__EXERCISE GOAL__
Scan the records for lines with the word "short", and copy every such line.

__DATA FOR ANALYSIS__
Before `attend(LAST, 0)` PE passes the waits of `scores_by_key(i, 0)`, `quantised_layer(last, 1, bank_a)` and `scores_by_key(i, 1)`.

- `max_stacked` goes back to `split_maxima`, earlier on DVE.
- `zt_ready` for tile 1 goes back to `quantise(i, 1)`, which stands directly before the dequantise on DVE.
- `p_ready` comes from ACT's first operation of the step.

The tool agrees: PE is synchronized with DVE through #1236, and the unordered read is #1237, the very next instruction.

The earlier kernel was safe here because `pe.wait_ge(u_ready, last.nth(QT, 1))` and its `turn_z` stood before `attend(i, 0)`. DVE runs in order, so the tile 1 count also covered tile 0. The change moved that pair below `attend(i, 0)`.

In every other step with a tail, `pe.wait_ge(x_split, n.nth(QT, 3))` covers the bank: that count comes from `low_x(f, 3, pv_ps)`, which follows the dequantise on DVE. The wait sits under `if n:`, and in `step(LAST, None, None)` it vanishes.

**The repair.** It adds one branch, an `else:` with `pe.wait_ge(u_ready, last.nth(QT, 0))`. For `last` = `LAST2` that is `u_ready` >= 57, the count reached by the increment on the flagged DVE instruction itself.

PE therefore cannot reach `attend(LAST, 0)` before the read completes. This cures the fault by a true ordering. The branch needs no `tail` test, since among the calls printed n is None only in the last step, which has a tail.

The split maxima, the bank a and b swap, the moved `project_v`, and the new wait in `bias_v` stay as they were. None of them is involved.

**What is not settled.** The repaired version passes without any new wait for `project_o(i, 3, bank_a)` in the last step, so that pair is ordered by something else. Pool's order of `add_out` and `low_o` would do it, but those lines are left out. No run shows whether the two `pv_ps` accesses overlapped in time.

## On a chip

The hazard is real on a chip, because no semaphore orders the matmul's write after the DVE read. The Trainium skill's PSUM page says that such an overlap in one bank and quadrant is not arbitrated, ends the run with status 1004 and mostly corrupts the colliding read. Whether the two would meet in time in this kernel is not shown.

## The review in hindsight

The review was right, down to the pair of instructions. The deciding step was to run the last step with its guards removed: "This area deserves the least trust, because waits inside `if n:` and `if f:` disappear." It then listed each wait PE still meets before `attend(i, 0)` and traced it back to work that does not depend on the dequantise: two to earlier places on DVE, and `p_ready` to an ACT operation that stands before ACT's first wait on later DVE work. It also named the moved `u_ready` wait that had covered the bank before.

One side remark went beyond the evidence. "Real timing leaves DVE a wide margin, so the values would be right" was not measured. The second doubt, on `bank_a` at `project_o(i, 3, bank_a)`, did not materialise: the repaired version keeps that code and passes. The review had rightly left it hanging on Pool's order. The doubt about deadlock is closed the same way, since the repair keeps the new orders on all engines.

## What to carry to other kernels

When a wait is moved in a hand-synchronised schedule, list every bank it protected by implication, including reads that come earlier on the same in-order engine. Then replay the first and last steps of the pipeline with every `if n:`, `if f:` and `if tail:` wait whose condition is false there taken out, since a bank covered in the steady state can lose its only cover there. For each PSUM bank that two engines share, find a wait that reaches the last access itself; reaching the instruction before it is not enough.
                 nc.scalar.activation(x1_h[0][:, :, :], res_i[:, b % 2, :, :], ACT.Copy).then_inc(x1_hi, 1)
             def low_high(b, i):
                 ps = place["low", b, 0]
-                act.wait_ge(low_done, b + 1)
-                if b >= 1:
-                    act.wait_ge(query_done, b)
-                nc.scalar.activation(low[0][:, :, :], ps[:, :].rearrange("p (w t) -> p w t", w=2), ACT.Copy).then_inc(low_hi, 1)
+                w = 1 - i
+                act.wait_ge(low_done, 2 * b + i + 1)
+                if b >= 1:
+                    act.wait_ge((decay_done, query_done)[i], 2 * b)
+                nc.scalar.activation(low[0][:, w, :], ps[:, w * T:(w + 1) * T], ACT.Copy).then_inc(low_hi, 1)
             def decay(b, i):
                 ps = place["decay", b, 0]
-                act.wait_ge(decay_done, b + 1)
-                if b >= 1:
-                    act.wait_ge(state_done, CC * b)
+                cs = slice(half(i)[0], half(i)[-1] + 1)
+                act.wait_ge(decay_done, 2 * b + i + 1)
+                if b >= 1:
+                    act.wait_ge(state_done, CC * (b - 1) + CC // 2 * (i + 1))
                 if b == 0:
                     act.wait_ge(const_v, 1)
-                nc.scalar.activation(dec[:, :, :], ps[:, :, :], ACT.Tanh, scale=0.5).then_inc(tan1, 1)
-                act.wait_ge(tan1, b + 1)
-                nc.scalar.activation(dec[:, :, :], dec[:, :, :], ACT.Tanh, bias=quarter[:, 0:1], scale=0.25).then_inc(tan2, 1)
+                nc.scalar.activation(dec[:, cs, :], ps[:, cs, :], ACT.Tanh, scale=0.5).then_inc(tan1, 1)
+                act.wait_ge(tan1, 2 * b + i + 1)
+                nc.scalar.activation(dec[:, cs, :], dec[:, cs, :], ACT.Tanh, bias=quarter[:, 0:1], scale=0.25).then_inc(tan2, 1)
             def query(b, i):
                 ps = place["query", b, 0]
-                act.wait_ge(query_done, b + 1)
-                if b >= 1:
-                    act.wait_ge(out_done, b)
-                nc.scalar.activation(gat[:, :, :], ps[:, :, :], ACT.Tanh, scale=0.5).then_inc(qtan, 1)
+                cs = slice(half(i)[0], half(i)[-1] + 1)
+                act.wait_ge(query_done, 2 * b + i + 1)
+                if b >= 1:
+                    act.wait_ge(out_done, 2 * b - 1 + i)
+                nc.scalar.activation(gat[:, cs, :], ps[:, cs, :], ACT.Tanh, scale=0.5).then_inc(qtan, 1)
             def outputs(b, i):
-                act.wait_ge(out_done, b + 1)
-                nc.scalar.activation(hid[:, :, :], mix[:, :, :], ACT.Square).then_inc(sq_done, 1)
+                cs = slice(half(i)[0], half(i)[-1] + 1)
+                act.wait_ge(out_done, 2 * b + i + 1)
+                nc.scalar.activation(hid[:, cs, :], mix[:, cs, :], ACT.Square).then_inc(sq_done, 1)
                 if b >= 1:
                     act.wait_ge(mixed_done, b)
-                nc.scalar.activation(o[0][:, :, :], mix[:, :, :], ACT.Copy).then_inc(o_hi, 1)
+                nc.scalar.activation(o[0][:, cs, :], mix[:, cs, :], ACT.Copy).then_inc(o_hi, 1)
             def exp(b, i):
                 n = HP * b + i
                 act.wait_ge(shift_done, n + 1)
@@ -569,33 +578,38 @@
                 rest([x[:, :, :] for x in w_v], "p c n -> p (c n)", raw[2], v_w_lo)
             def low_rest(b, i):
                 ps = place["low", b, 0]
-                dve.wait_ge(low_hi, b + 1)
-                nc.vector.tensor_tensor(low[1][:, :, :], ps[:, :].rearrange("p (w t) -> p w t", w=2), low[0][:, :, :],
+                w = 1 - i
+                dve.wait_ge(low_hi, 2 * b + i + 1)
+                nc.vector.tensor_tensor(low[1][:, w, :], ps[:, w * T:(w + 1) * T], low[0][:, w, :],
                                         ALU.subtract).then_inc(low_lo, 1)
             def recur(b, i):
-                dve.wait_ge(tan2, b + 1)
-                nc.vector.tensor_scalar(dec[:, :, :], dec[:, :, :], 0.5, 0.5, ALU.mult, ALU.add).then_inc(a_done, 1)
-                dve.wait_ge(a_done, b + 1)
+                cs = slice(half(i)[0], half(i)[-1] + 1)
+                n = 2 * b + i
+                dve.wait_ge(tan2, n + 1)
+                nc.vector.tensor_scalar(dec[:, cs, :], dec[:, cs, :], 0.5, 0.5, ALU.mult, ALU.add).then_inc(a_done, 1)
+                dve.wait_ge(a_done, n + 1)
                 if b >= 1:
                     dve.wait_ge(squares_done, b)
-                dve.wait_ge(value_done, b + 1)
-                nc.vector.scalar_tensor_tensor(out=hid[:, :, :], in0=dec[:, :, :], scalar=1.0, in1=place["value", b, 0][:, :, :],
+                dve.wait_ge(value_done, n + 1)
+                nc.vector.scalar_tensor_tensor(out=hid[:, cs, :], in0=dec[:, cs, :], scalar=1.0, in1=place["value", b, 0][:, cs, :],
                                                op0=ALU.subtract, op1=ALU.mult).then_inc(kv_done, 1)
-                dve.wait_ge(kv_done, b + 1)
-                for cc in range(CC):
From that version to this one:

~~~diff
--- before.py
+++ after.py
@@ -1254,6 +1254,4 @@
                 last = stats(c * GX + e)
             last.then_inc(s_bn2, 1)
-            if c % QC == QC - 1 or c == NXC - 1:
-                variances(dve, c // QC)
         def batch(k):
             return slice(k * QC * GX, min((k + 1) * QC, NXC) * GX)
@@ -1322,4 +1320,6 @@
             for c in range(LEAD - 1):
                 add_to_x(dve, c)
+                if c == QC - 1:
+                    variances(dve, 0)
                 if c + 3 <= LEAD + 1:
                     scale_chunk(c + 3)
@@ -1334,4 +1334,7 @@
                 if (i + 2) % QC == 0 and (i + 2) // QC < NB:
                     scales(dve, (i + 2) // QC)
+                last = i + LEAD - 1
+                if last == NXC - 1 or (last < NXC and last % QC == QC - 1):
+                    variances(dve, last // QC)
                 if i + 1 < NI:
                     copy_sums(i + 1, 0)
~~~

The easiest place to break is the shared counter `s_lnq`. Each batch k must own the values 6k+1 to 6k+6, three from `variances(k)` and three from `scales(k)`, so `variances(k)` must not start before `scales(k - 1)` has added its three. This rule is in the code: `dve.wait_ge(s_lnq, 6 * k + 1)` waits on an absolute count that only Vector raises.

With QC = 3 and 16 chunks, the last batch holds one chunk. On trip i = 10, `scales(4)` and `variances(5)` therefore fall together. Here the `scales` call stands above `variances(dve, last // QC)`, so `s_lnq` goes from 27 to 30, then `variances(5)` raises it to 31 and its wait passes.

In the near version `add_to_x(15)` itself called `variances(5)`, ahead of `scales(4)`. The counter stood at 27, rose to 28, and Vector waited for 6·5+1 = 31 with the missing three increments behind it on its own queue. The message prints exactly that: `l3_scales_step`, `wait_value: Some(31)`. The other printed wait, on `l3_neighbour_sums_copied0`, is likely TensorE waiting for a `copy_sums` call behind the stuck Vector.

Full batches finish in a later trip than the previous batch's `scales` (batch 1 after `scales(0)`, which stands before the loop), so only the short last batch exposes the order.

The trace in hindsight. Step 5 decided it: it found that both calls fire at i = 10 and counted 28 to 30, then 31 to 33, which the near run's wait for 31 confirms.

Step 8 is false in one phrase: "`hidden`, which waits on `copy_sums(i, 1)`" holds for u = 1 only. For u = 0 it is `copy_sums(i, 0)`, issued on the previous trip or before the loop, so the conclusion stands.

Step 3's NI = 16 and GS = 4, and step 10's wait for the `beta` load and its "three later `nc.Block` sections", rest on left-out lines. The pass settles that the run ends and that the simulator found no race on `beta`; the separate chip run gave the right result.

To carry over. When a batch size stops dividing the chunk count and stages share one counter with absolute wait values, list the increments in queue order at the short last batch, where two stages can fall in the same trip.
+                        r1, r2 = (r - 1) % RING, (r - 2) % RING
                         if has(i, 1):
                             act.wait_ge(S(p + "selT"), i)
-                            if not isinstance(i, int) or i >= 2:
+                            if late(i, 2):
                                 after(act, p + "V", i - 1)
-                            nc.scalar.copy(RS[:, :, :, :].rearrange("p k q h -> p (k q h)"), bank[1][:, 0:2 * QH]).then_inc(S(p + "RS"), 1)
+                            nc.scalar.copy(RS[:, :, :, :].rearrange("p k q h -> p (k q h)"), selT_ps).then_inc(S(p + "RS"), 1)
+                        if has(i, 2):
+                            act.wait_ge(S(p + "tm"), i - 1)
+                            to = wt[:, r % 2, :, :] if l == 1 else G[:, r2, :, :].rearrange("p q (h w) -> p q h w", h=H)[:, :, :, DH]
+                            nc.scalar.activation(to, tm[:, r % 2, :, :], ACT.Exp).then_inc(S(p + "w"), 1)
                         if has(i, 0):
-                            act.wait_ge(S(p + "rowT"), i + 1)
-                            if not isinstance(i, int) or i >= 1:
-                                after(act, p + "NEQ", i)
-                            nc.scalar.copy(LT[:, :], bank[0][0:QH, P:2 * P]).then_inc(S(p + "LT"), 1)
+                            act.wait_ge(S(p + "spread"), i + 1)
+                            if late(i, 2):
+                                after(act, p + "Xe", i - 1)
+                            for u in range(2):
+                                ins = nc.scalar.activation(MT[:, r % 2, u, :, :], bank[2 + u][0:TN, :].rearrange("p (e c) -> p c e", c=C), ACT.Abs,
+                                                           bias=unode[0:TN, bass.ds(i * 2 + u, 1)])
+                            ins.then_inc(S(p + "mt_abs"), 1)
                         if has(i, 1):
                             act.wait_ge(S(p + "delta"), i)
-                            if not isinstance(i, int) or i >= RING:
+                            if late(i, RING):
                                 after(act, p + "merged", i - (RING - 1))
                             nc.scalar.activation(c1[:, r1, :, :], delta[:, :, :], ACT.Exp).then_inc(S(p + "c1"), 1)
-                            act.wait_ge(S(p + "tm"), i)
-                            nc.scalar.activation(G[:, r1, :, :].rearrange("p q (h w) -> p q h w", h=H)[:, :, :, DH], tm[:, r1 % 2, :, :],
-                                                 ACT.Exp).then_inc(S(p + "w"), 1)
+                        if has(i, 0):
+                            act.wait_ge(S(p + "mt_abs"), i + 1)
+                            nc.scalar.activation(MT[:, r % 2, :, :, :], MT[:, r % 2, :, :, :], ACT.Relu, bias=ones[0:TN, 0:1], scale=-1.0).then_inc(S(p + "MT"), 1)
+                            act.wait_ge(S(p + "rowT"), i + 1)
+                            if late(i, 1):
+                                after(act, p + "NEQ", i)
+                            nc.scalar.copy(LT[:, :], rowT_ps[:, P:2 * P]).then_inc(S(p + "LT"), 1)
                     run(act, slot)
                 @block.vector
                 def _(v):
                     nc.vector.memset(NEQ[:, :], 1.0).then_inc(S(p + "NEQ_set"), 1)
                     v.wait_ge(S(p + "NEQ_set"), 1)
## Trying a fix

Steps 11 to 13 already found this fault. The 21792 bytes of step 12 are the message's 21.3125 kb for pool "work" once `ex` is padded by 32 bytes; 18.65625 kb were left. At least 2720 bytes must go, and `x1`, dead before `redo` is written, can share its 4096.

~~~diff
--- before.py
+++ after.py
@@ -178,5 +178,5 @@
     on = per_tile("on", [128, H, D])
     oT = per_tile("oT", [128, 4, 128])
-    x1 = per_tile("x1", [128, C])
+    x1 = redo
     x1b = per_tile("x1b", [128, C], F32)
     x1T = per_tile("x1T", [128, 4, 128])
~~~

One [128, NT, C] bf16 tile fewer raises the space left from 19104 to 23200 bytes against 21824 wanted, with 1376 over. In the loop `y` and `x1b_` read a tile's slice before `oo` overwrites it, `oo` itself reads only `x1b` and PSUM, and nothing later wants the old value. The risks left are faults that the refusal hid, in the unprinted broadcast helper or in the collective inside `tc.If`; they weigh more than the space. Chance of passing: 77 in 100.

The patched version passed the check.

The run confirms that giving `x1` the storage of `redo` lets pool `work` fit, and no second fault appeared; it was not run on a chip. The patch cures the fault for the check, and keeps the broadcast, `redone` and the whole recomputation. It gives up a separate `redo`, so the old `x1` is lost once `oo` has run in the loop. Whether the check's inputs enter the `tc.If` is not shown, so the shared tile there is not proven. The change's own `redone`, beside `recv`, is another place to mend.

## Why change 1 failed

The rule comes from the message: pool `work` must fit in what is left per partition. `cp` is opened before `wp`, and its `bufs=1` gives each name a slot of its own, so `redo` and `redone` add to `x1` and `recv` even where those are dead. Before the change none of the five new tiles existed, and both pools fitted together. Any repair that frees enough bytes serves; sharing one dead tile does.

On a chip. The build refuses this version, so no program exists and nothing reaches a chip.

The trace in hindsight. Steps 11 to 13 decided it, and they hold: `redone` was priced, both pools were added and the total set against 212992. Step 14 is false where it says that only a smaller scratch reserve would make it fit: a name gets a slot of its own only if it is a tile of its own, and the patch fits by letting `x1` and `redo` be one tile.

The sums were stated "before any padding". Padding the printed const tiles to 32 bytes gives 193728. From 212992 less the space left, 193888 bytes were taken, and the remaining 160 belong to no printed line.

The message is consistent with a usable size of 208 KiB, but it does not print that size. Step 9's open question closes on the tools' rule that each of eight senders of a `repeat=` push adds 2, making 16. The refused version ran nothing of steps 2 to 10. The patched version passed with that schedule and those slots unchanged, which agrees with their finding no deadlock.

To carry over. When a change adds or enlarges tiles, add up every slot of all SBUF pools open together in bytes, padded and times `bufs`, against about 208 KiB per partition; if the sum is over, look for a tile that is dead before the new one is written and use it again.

__SOLUTION BELOW__
Full batches finish in a later trip than the previous batch's `scales` (batch 1 after `scales(0)`, which stands before the loop), so only the short last batch exposes the order.
To carry over. When a batch size stops dividing the chunk count and stages share one counter with absolute wait values, list the increments in queue order at the short last batch, where two stages can fall in the same trip.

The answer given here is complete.